ALEC HOGG: And that’s the one that’s been around the longest.

CANDICE PAINE: It is the one that’s been around the longest, yes.

ALEC HOGG: And the INDI? That is the one that we’ve been talking quite a lot about here. Are people starting to understand that that is a good Rand hedge (even a better one), than the Satrix 40?

CANDICE PAINE: I don’t think people are starting to understand the Rand hedge implications of it. We have seen flows into the INDI but that really is on the back of the very, great performance that we’ve seen over the last five years. If anybody ranks Unit Trusts or ETFs that’s the one that comes out tops. So what we see in the South African context, is people tend to chase performance as well.

ALEC HOGG: That’s dangerous.

CANDICE PAINE: It is absolutely dangerous but, in this case, they are going to get the Rand hedge too.

ALEC HOGG: Okay, so if you work on the assumption that yesterday’s hero is not going to be tomorrow’s hero, then you would, be saying, “Maybe Rand hedges are not the place to go right now.” You might be looking at non-Rand hedges.

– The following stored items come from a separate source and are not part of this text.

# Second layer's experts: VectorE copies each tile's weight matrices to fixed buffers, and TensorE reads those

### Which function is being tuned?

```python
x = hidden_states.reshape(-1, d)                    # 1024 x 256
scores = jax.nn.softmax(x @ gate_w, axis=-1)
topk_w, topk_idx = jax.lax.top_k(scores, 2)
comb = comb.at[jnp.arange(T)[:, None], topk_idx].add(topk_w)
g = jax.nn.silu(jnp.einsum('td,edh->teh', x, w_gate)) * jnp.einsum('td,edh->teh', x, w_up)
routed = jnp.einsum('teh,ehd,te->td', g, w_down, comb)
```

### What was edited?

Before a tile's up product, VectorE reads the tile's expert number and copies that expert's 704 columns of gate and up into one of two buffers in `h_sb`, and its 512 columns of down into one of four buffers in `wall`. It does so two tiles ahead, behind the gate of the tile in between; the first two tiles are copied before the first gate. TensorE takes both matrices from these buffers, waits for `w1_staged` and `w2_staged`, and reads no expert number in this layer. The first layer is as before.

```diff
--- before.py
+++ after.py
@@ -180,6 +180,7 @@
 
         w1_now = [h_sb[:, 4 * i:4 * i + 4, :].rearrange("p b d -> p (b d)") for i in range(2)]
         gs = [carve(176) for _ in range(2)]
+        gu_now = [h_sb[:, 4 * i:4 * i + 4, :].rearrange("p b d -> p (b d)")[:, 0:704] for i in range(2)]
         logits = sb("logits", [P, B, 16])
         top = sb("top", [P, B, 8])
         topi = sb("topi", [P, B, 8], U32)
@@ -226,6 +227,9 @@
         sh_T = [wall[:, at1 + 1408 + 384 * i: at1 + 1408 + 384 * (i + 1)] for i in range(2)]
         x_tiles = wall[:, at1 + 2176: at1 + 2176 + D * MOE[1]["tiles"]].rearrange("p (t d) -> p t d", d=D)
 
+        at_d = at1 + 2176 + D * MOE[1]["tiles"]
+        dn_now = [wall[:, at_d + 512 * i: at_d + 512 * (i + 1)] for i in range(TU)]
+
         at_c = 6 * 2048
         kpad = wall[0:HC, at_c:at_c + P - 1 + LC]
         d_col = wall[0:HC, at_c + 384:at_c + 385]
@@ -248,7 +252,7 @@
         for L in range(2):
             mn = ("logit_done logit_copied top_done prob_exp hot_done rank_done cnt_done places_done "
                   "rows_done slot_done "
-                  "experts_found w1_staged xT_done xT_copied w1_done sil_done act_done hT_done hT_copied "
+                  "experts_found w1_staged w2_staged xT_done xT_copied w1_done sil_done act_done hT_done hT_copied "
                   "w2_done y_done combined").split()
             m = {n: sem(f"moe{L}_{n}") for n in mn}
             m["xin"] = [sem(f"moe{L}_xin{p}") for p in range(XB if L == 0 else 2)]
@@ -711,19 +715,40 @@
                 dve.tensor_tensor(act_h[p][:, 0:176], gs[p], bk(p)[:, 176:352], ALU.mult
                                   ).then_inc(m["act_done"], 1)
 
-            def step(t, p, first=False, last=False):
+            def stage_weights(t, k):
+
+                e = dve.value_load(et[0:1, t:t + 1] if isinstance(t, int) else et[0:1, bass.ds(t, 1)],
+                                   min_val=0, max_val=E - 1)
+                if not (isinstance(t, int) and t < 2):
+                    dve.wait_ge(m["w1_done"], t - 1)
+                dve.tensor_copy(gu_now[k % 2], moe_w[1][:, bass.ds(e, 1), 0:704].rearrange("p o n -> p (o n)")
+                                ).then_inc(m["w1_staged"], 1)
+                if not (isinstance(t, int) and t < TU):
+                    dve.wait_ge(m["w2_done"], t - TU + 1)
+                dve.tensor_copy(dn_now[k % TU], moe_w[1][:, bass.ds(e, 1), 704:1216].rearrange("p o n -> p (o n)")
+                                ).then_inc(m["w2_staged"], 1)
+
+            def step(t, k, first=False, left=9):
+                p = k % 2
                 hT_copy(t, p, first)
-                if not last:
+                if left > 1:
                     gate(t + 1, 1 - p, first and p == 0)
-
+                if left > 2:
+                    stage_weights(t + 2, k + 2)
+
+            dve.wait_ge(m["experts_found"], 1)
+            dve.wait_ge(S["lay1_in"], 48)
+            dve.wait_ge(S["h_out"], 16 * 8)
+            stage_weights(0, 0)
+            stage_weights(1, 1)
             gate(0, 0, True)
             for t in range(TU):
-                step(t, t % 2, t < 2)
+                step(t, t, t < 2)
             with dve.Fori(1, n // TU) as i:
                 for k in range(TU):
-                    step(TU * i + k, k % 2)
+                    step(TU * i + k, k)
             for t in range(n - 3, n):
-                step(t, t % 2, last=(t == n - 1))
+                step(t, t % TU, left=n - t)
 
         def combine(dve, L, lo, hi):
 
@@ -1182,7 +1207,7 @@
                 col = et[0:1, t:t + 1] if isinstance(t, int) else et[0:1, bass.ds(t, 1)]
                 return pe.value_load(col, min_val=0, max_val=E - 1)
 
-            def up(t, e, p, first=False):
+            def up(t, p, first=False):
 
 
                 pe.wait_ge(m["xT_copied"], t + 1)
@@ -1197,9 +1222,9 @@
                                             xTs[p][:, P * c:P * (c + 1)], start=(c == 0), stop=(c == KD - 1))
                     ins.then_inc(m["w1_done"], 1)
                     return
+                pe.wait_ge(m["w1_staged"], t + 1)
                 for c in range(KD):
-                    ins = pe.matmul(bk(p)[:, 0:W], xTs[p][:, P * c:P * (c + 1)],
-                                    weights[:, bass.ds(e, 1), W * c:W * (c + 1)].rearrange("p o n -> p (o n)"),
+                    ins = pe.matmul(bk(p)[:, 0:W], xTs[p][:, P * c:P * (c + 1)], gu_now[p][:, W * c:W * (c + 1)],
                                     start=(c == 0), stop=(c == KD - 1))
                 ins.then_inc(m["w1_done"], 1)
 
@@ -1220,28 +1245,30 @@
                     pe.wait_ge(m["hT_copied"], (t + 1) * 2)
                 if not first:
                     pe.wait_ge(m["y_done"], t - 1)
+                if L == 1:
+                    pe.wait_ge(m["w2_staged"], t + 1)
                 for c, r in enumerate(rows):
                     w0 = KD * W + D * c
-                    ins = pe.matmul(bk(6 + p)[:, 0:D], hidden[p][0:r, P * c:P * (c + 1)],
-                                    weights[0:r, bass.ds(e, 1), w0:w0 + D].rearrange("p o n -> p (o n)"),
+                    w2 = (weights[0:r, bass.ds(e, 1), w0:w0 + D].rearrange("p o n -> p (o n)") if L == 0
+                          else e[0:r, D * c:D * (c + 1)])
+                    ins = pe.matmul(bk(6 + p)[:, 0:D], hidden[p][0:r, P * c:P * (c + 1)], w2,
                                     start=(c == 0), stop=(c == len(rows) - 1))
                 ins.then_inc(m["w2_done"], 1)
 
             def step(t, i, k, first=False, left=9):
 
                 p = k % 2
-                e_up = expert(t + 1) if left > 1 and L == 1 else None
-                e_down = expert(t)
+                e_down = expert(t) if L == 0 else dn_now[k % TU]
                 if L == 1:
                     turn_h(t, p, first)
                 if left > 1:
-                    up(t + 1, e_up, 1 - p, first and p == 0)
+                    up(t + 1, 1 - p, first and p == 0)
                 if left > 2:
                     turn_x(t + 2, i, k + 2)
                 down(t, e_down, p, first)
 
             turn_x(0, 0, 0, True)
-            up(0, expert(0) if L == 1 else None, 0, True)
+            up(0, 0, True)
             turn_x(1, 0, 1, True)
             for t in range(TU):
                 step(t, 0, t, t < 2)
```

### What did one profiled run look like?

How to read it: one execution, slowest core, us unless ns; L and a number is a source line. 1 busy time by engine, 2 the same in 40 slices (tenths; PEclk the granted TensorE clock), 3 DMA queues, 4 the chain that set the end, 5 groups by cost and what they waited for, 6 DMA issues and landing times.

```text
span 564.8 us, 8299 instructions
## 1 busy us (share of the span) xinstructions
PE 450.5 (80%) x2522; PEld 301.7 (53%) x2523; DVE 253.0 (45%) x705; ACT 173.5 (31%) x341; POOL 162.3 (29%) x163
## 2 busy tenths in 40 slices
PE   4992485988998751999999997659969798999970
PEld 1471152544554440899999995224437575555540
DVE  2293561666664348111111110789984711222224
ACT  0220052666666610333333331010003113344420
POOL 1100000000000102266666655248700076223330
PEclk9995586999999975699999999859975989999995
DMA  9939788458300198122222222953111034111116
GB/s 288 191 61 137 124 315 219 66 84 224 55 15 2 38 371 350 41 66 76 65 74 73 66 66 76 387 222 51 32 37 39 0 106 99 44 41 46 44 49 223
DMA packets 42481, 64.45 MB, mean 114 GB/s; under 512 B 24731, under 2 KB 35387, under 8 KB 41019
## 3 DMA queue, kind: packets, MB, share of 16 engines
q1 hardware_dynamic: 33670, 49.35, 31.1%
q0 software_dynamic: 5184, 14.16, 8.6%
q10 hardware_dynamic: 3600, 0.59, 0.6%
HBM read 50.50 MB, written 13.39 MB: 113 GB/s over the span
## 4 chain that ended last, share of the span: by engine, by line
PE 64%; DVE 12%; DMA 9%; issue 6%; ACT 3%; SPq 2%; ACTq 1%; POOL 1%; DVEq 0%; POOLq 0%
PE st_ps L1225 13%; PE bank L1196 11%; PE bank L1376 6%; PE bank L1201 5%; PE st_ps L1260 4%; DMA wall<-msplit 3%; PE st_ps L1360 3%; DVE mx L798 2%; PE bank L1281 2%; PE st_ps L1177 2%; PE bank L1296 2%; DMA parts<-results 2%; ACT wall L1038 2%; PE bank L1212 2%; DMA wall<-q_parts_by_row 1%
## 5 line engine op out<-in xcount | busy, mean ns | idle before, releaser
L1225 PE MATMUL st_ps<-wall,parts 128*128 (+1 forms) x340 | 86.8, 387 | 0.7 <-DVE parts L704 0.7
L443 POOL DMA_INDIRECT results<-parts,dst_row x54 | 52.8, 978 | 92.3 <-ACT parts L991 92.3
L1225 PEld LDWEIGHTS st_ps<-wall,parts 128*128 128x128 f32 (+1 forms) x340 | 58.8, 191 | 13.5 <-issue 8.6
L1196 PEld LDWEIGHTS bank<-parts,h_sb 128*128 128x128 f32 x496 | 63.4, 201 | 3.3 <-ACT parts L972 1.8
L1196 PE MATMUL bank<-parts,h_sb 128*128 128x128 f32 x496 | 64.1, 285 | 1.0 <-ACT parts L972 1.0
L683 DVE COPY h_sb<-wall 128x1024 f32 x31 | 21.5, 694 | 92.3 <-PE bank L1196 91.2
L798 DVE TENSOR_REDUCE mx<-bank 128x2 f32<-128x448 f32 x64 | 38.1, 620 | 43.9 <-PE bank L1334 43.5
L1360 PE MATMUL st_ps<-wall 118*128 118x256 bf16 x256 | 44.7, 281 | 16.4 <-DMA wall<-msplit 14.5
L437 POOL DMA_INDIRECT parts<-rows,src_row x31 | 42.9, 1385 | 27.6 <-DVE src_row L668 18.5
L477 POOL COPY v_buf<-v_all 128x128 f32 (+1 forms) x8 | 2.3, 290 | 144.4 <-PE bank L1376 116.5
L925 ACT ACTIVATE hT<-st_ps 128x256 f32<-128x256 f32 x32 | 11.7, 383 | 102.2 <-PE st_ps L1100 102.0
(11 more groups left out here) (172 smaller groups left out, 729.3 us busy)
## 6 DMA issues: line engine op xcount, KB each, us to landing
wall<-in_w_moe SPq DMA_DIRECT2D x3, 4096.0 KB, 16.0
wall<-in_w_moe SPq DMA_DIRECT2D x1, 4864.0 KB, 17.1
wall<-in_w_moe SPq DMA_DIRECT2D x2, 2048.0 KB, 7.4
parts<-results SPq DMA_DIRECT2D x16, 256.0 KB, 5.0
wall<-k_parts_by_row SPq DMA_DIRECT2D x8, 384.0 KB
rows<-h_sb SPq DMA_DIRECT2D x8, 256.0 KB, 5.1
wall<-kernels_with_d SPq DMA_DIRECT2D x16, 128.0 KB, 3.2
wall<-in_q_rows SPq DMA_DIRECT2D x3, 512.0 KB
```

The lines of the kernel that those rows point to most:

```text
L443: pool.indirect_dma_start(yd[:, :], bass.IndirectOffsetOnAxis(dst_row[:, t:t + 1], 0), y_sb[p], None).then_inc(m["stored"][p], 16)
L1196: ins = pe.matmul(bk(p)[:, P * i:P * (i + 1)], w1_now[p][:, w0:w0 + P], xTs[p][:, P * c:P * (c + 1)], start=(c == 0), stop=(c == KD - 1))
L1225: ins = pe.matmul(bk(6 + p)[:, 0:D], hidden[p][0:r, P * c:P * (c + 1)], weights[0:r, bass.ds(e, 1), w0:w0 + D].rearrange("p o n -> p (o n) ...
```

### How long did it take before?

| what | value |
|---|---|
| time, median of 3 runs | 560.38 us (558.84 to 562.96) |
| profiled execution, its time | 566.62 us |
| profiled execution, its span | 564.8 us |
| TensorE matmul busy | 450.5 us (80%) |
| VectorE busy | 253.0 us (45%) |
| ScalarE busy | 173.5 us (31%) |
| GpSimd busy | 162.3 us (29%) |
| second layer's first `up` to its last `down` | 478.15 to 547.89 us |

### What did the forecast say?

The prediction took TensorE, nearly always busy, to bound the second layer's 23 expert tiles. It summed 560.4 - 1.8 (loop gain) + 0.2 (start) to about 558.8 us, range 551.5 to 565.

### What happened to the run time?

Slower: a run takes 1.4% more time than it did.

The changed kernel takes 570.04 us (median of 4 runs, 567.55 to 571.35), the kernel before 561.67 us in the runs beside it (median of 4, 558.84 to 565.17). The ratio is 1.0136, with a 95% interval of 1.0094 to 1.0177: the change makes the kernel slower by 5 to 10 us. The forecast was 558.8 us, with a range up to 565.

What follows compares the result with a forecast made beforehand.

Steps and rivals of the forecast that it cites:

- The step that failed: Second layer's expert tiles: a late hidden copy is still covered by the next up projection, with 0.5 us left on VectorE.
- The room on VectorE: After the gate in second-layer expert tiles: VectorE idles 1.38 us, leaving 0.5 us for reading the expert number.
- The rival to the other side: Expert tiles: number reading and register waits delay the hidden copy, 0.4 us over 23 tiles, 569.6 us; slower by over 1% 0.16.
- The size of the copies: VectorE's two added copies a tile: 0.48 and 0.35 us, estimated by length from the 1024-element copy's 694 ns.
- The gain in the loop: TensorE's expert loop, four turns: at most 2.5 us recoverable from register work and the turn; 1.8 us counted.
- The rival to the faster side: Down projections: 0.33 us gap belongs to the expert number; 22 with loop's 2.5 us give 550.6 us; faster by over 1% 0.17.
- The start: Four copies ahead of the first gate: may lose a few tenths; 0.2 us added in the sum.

Is there anything in the portfolio that is Rand focused?

CANDICE PAINE: In the INDI portfolio?

ALEC HOGG: Well, i.e. if you take a bet in your portfolio (in Satrix), what ETF would you be investing in – if you are saying, “I’m going against the market. I think that the Rand is actually going to strengthen over the next few years”?

CANDICE PAINE: Okay, it is not an ETF. It’s a Unit Trust. It is also a passive investment and that would be our DIVI Plus Unit Trust. What we’ve seen is that portfolio tends to be particularly defensive. Also, it hasn’t fared that well in the recent past because it hasn’t had these dual-listed or these Rand hedge stocks in it. So if you think the Rand isn’t going to weaken going forward, and you want to position your portfolio defensively against any knocks within the South African economic context, then the DIVI Plus is definitely the place that you’d be wanting to go into. Bearing in mind that a large portion, of the performance that you are going to receive, is in the form of a dividend yield.